Oh fucking hell. Oh Jesus fucking Christ. Fuck. FUCK! Cunting hell. Fuuuuuuuuuck! Wank. Cunt. Shit. Fuck. Fuck. Fuck. Fuck it! Fuck. No. No, I don't believe it. It can't be right. It must be some kind of joke! It must be a little bit of silliness. No no no. A rumour. Something false. It's all going to be all right. Yes, there won't be any problems. This won't happen.
But what if it did? What if it really happened? What then?
Sorry, I should have introduced this post better. I swear at the best of times, I'm sure you've noticed that by now, and I don't really apologise for it either. There's a school of thought that says you really ought to be able to blog without swearing, and I can kind of see that, but when we're talking about something this serious, I feel I have no option. FUCK! Fucking fuckety fuck!
I'm talking about Jonathan Harmsworth's plan to build a Daily Mail school.
Is it true? I so hope it isn't. But what if it is? Is this political incorrectness gone mad? Can any fucking wingnut do this nowadays? It's bad enough when you get the god squad piling in, teaching religious balls at the expense of science, but this... this is something far worse, far more sinister. Just have a look at this:
The deal would give the hereditary boss of a media empire that includes the top-selling, staunchly conservative Daily Mail and Mail on Sunday, as well as the London Evening Standard, control of the school and, in return for a £2m one-off payment, powers to design the curriculum and the right to hire and fire staff.

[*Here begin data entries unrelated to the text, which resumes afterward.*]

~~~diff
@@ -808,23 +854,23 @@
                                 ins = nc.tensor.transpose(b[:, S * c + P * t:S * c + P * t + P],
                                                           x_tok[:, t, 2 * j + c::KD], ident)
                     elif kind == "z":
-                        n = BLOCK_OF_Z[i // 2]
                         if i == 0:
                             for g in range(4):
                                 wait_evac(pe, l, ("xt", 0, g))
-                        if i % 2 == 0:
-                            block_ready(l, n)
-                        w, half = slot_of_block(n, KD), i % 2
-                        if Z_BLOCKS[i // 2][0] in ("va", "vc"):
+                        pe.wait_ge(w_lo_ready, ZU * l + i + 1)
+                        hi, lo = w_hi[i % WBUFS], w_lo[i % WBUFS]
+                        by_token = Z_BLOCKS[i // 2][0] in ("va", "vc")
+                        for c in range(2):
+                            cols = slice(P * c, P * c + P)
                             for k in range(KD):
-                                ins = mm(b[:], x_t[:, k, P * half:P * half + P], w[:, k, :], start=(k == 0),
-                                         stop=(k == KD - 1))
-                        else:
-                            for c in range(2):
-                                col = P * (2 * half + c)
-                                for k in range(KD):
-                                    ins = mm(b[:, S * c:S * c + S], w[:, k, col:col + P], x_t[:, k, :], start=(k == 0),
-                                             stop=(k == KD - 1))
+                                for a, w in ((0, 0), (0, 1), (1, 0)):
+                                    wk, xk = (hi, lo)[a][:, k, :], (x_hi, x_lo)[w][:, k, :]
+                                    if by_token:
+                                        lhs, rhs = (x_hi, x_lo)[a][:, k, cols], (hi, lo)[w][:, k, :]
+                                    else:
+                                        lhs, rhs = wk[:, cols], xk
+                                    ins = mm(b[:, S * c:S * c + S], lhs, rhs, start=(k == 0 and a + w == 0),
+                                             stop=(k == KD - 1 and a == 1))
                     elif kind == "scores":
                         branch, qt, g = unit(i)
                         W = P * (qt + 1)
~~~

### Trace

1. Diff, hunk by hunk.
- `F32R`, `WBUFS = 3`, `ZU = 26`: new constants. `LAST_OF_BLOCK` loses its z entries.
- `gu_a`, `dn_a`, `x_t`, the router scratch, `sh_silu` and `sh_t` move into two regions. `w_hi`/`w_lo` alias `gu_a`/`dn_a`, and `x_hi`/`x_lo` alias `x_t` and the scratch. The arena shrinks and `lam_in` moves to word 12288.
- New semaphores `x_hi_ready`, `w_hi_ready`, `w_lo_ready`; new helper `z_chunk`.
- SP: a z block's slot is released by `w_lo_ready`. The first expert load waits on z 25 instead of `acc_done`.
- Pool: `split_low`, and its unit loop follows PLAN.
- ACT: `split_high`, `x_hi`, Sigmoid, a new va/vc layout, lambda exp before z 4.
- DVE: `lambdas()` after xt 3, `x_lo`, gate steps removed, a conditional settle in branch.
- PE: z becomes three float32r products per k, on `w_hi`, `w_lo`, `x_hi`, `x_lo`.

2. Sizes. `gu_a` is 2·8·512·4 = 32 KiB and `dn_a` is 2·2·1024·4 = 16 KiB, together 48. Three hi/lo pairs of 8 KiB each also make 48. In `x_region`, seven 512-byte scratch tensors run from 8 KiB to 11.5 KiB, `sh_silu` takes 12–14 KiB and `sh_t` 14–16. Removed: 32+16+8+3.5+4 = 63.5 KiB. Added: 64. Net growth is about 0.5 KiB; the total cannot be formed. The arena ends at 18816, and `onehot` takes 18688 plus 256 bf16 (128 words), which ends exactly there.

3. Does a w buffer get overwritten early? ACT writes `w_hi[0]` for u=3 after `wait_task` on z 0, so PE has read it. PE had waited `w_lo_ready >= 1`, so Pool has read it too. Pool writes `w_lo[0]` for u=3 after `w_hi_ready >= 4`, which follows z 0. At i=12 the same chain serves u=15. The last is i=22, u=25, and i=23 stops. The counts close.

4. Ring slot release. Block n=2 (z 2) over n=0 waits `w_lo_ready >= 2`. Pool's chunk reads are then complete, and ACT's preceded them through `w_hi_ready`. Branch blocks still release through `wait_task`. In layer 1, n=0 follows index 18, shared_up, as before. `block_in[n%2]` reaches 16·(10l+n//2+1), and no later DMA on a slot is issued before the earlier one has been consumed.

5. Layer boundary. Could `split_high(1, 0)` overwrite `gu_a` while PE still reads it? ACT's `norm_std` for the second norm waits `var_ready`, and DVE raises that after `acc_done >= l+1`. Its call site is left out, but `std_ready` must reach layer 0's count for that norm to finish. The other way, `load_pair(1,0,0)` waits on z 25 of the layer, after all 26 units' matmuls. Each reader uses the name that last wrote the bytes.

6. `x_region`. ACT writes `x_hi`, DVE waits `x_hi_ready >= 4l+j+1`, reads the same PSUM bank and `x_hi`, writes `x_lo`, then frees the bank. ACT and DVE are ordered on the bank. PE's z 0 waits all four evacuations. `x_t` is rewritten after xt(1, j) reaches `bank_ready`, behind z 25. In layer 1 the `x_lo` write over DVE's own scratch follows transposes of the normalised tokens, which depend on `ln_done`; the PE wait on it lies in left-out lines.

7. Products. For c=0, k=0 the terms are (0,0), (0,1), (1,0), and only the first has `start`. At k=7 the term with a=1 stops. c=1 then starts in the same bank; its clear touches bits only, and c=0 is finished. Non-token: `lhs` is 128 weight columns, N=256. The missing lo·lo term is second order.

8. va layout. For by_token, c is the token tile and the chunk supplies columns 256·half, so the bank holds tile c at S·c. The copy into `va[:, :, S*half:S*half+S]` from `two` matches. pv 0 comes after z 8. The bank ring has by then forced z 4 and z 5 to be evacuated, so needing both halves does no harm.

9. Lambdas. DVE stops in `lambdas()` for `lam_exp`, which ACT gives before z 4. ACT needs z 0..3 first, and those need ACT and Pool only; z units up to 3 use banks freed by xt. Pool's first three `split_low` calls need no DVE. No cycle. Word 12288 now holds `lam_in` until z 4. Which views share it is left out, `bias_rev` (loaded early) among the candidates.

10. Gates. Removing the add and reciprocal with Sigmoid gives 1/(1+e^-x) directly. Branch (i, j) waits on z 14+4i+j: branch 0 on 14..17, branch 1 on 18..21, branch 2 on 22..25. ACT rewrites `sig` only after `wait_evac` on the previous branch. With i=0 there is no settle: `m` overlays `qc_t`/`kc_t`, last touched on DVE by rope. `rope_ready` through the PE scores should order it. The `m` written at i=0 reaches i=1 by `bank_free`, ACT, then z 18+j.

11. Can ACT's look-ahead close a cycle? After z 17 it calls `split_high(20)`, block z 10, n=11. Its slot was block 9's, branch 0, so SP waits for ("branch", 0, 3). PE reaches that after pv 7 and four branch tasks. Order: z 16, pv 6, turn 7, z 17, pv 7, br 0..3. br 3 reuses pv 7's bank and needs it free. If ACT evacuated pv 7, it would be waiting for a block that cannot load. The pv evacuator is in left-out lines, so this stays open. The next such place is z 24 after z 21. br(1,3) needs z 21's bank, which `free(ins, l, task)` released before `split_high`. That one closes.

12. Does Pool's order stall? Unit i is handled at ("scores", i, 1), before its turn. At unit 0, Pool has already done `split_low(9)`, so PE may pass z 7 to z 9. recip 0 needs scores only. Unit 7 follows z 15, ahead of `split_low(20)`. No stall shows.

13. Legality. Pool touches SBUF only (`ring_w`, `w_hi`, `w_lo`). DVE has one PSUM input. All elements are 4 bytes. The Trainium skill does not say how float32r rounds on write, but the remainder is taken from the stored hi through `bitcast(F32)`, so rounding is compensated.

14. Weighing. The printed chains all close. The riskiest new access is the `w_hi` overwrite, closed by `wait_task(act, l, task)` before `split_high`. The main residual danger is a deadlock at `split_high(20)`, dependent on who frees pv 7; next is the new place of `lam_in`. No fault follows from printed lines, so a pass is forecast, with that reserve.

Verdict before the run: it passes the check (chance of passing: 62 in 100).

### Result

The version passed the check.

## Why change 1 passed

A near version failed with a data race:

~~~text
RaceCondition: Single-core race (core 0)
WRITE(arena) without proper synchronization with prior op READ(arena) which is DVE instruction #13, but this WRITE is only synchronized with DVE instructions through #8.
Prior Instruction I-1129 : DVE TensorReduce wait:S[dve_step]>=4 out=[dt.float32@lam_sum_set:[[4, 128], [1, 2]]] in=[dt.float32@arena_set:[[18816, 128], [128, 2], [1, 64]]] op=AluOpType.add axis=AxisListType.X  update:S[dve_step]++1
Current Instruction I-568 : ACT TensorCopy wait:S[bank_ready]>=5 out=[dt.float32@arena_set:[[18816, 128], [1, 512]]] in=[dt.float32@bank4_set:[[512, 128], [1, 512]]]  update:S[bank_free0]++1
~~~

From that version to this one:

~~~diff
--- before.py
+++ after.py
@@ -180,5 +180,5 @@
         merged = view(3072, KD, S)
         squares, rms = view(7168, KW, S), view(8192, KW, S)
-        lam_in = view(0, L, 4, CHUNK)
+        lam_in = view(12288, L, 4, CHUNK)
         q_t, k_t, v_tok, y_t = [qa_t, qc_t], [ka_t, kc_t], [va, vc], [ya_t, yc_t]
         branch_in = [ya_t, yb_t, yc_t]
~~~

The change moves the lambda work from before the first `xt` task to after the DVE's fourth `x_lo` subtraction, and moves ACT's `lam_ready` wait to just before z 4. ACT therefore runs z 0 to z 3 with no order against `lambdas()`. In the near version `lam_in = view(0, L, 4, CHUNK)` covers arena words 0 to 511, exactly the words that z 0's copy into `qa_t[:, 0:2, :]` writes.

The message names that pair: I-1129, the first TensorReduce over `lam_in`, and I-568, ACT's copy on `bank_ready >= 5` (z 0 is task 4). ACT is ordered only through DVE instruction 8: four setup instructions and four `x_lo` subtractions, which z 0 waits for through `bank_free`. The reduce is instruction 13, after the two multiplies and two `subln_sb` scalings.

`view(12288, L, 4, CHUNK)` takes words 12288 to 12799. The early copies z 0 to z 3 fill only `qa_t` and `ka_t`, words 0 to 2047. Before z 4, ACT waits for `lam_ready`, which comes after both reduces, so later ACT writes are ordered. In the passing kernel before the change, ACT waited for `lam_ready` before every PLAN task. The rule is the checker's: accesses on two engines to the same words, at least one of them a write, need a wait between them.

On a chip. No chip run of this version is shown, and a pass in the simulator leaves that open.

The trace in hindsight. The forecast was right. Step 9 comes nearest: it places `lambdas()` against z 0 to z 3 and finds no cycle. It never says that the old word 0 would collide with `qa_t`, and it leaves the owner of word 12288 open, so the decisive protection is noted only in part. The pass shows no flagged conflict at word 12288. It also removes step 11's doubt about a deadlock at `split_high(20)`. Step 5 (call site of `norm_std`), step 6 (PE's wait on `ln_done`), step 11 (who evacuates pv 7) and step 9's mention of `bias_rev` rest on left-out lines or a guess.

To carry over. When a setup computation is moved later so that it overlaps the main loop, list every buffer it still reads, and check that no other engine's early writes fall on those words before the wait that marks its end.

"Staunchly conservative". Ha ha! That's putting it a bit fucking mildly, isn't it. But look at those words there. Is it really true? Can they really have the power to decide the curriculum? Really? Is that what Blair designed with his city academies? Any loon with a bit of money can educate children however they want?
What do you think might be on the curriculum at Daily Mail High? I'm thinking about history lessons in particular. When talking about Hitler and the Nazis, for example, do you think they might mention the fact that a well-known newspaper proprietor, Jonathan Harmsworth's dad no less, was a big fan, referring to him as 'my dear Fuhrer'? That he wrote to Hitler congratulating him on invading Czechoslovakia? Or that he backed Oswald Mosley's British Blackshirts?
What will be taught in economics classes, I wonder? Why inheritance tax is bad because it means I don't get enough of daddy's money? Why someone's son is definitely much better at running a business than someone with real experience and skills? How Labour are taxing us too much? How, if only we got rid of capital gains tax and inheritance tax, it would make poor people better off?
What will they read in English classes? Richard Littlecock's Hell in a Handcart? Mein Kampf? Melanie Phillips' Londonistan?
And what of science? Will the children just be given endless scare stories about how salt is bad for them, followed next week by how salt is good for them? Will they be taught about 'a new report says that women are inferior to men'? Encouraged to fork out for expensive anti-wrinkle creams because women's only role in life is to be young and attractive to men? The mind bloody boggles.
I know it's wrong to burn down schools. I know that, and I wouldn't ordinarily do it. But all I will say is that if this place ever gets built, I believe it would be in the best interests of everyone in the country for it to be destroyed. Smashed to pieces. Turned into rubble. Left to blow away in the wind. The lunatics really are in charge of the asylum. A Daily Mail School? And under a Labour government. It's the poor fucking kids I worry about.